'''
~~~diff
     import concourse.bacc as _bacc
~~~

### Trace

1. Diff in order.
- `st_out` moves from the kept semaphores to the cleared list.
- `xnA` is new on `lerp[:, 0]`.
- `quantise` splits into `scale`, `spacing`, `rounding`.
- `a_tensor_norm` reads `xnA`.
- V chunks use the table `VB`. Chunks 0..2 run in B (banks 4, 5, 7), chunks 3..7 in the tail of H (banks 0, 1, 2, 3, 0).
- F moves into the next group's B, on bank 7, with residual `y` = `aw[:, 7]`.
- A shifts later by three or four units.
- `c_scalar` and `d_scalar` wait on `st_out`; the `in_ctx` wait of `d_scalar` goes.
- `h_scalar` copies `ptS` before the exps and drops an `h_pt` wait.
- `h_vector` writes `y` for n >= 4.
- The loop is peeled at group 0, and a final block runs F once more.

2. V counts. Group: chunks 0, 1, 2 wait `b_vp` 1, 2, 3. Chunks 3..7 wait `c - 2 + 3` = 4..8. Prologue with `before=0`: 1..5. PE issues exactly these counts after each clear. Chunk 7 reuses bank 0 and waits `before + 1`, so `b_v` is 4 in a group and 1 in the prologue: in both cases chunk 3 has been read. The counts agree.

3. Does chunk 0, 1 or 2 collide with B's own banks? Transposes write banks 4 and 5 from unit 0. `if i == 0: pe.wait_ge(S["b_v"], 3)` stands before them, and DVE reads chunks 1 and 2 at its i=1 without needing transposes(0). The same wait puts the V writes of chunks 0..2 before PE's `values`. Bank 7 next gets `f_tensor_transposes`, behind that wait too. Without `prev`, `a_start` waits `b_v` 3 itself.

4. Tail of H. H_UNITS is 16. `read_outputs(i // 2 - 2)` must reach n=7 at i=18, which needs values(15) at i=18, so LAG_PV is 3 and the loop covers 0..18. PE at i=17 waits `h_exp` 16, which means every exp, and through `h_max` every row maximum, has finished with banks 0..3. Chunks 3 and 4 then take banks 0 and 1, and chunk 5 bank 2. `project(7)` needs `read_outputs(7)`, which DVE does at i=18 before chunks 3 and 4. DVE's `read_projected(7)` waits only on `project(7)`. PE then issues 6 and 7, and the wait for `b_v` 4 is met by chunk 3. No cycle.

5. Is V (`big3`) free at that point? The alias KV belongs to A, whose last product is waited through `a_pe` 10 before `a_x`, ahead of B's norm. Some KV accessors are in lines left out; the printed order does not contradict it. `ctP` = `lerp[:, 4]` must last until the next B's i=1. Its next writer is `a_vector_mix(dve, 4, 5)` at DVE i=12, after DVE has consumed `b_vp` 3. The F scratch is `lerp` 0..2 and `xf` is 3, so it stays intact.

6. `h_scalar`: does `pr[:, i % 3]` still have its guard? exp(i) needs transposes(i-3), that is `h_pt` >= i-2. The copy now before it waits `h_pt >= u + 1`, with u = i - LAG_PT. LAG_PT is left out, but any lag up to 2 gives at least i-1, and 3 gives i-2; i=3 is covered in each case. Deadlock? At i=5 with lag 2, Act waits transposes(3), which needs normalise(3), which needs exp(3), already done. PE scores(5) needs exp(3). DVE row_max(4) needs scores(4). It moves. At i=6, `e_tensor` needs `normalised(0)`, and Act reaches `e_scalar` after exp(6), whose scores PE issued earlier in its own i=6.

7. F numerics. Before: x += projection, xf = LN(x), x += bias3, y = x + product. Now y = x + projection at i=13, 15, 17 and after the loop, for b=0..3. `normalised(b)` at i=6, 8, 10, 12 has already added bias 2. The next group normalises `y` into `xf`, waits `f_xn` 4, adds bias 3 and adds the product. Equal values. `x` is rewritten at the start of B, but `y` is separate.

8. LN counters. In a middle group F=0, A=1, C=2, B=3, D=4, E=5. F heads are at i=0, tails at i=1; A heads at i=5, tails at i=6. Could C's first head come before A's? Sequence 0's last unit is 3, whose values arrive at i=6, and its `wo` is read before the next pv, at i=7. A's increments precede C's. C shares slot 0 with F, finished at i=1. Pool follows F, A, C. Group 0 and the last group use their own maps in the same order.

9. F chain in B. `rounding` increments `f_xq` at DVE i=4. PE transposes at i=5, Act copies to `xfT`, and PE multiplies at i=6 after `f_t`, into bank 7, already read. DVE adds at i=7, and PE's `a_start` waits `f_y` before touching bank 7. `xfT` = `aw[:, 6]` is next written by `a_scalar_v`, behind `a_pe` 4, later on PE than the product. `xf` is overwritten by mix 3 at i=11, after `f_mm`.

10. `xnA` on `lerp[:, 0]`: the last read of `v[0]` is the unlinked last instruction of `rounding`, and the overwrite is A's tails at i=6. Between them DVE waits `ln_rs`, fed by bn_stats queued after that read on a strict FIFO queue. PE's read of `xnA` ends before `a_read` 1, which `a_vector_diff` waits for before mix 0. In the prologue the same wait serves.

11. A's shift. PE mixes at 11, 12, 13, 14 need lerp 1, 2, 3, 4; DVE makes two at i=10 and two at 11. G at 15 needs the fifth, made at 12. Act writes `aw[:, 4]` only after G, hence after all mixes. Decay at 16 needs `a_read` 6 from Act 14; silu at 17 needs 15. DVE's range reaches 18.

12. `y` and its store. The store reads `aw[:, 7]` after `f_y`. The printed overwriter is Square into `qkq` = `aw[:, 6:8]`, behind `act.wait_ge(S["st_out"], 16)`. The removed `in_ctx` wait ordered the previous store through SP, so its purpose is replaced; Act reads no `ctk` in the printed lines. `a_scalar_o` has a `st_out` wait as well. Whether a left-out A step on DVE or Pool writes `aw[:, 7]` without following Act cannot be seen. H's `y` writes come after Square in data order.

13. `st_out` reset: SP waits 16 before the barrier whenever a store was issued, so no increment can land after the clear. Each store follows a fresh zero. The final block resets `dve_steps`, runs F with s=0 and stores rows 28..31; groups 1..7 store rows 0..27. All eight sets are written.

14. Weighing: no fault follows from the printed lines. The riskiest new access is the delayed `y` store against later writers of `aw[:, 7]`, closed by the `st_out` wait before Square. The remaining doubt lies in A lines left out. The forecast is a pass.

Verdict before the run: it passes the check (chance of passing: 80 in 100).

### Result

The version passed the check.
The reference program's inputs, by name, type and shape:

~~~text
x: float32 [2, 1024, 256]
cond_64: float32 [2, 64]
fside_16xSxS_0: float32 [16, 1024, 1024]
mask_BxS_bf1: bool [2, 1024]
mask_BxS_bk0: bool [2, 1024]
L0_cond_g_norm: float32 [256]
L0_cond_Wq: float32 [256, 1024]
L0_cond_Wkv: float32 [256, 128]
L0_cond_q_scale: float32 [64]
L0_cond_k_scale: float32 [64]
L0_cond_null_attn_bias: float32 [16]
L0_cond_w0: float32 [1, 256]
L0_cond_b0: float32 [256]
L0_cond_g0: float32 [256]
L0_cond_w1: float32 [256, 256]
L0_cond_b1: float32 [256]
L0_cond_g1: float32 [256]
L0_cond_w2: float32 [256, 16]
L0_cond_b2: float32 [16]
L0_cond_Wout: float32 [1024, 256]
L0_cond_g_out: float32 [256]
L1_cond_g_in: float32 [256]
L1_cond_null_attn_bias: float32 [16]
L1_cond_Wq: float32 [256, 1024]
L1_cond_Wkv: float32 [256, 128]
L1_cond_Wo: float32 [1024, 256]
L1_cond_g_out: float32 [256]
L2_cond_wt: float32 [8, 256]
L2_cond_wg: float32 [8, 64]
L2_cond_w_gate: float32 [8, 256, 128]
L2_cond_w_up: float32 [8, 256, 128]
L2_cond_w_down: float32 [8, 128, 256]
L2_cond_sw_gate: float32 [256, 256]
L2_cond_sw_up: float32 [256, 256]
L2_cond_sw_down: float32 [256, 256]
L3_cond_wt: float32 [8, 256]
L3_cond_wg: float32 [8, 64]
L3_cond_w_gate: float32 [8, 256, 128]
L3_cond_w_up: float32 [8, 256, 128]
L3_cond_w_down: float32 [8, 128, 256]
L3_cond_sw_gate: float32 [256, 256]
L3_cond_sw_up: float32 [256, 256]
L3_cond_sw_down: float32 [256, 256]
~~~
'''
[Exercise description] Both the first line of the records above and the line containing "- The loop is" are to be transcribed exactly, together with every line between them, and nothing else.

[Answer section]
~~~diff
     import concourse.bacc as _bacc
~~~

### Trace

1. Diff in order.
- `st_out` moves from the kept semaphores to the cleared list.
- `xnA` is new on `lerp[:, 0]`.
- `quantise` splits into `scale`, `spacing`, `rounding`.
- `a_tensor_norm` reads `xnA`.
- V chunks use the table `VB`. Chunks 0..2 run in B (banks 4, 5, 7), chunks 3..7 in the tail of H (banks 0, 1, 2, 3, 0).
- F moves into the next group's B, on bank 7, with residual `y` = `aw[:, 7]`.
- A shifts later by three or four units.
- `c_scalar` and `d_scalar` wait on `st_out`; the `in_ctx` wait of `d_scalar` goes.
- `h_scalar` copies `ptS` before the exps and drops an `h_pt` wait.
- `h_vector` writes `y` for n >= 4.
- The loop is peeled at group 0, and a final block runs F once more.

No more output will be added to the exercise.